かなり気を取り乱しつつも出勤するが、仕事が手に着かない。
「あぴ子さん、体調、悪いのですか?」
女性上司が心配そうに尋ねられる。
「いえ……」
「ここのところ顔色がものすごく悪いですよ。帰ったほうが、良いのでは」
女性上司のやさしさに、涙がぶわっと溢れる。
「あぴ子さん! 大変だ! 救急車かな!」
男性社員が受話器を持ち上げる。
「あなたは余計なことしないで仕事しなさい! あぴ子さん、まずは休憩室に行きましょうか」
女性上司に連れられ、休憩室に行く。
「こんなものしかないですが、良かったら、飲んでくださいね」
女性上司は大きめの紙コップにティーバッグを入れ、湯を注ぐ。
ほんのりとレモンティーの香りが休憩室に漂う。
「これもあります」
鞄から、レモンのグミを取り出す女性上司。
「最近のマイブームなんですよ。ところであぴ子さん、どうしましたか。仕事で悩んでいることがあるのですか」
泣きじゃくる私は、うぱまろが突然居なくなったことだけを話す。
女性上司は、静かに話を聞いた後、私の背中を軽くさすった。
「それは辛かったですね。ペットは家族同然ですから。無事見つかると良いのですが。……あぴ子さん、1、2週間程度休んだらどうですか。
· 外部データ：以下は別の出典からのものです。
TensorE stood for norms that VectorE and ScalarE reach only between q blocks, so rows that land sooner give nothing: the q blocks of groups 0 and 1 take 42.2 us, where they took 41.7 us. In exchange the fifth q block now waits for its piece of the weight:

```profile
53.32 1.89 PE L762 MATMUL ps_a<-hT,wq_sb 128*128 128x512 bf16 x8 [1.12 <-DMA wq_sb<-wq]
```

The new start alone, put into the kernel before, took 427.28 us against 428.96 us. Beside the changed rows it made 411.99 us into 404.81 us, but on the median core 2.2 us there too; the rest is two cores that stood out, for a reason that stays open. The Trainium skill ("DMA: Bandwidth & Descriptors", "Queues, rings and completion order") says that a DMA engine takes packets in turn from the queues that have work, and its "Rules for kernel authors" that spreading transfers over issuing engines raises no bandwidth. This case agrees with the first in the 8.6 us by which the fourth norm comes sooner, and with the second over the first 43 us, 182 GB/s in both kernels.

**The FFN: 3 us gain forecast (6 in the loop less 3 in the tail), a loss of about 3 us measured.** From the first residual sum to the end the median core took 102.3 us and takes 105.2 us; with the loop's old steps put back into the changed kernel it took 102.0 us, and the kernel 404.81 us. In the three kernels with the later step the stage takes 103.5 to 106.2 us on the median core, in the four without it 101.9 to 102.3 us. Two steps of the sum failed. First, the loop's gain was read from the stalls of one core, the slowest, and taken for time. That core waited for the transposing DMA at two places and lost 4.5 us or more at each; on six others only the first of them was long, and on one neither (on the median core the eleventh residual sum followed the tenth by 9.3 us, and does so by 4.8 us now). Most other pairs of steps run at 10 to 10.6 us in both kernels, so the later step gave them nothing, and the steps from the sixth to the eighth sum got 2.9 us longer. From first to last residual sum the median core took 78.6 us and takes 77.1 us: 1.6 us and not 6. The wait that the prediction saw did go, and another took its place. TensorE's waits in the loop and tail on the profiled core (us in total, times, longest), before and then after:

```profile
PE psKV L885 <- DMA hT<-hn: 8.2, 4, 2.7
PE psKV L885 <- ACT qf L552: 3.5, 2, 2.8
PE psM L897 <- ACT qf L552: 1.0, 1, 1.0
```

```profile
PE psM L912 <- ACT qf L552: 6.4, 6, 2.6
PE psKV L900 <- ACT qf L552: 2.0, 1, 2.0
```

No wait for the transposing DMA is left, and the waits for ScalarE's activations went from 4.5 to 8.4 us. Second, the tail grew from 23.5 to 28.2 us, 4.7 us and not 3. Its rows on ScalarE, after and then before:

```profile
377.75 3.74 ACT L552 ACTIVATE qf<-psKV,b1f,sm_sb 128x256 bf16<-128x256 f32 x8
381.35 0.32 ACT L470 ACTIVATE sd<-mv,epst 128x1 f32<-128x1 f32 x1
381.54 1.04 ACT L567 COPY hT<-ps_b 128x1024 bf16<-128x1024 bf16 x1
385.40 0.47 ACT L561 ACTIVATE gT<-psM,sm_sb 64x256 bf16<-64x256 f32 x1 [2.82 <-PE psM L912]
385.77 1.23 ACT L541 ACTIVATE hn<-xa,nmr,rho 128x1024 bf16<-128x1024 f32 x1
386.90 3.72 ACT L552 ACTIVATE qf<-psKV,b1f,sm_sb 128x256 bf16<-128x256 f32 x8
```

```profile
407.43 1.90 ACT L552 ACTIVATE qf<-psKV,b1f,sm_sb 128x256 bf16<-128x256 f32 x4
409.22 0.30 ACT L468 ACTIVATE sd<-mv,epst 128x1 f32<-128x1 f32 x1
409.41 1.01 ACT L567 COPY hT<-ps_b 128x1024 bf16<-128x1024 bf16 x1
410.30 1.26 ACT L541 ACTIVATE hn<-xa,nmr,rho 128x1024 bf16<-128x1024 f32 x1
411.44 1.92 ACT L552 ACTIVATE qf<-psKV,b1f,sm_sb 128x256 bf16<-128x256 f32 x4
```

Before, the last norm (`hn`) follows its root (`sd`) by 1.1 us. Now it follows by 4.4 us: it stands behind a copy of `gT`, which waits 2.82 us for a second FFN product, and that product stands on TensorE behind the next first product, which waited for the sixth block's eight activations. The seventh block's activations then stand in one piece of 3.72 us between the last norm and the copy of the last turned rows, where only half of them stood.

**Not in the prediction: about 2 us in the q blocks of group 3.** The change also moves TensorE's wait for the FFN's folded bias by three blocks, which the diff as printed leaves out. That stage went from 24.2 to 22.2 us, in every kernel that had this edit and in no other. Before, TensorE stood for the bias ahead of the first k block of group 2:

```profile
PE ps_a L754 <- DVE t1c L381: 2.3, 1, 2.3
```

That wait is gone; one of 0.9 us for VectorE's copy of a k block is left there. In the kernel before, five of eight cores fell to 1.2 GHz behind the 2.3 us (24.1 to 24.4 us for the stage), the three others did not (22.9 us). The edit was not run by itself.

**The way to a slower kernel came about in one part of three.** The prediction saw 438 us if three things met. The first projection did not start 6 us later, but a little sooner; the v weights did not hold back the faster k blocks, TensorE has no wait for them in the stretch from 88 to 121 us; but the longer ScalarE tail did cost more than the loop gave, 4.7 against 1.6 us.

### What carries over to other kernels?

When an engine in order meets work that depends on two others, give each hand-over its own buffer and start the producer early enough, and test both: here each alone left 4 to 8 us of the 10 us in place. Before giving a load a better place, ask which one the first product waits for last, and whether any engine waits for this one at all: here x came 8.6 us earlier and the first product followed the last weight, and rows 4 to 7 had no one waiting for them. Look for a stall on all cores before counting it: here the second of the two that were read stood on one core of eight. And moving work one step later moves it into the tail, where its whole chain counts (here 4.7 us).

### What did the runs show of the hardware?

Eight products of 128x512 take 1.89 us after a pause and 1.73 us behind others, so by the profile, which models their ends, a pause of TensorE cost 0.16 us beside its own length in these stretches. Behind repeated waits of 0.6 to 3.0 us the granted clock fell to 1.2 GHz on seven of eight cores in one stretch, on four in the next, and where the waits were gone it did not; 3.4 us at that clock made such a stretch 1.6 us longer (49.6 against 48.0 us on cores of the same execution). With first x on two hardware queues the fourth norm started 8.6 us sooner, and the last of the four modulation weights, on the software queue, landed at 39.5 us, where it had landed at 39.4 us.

有給休暇、まだたくさん残っているでしょう」
「でも、急に休むなんて」
「大丈夫です、まずは気持ちを落ち着くことが大事です。……ちなみに私は昔、婚約破棄になったときは2週間休みました。内緒ですよ。では、今日はもう帰って、明日からゆっくりしてくださいね。仕事のことは、忘れてください。お疲れさまでした」
女性上司は足早にフロアへと戻る。
仕事場を後にした私は、家に帰ってベッドにうずくまる。
ピンポーン。
うぱまろが帰ってきた!
ドアを開ける。
「宅配便です」
がっかりとし、宅配便のお兄さんから渡される伝票にサインする。
待っていても、うぱまろは来ない。
居ても立っても居られなくなり、近所でうぱまろと訪れた場所を巡り、うぱまろを探す。
だが、公園に行っても、スーパーに行ってもいない。
諦めきれず、池袋のうぱまろを購入した大型ショッピングモールに行く。
うぱまろと出会った、夏の催事場コーナー。
今年も、たくさんの夏雑貨が並べられている。
夏のぬいぐるみコーナーに、イルカやアザラシのぬいぐるみはあるものの、ウーパールーパーはいなかった。
あっという間に、夜になる。
有給休暇を普段なら考えられないほど取得した私は、時間だけはたっぷりとある。
来る日も来る日も、晴れの日も雨の日も、うぱまろを探しに思い出のスポットへ探しに行く。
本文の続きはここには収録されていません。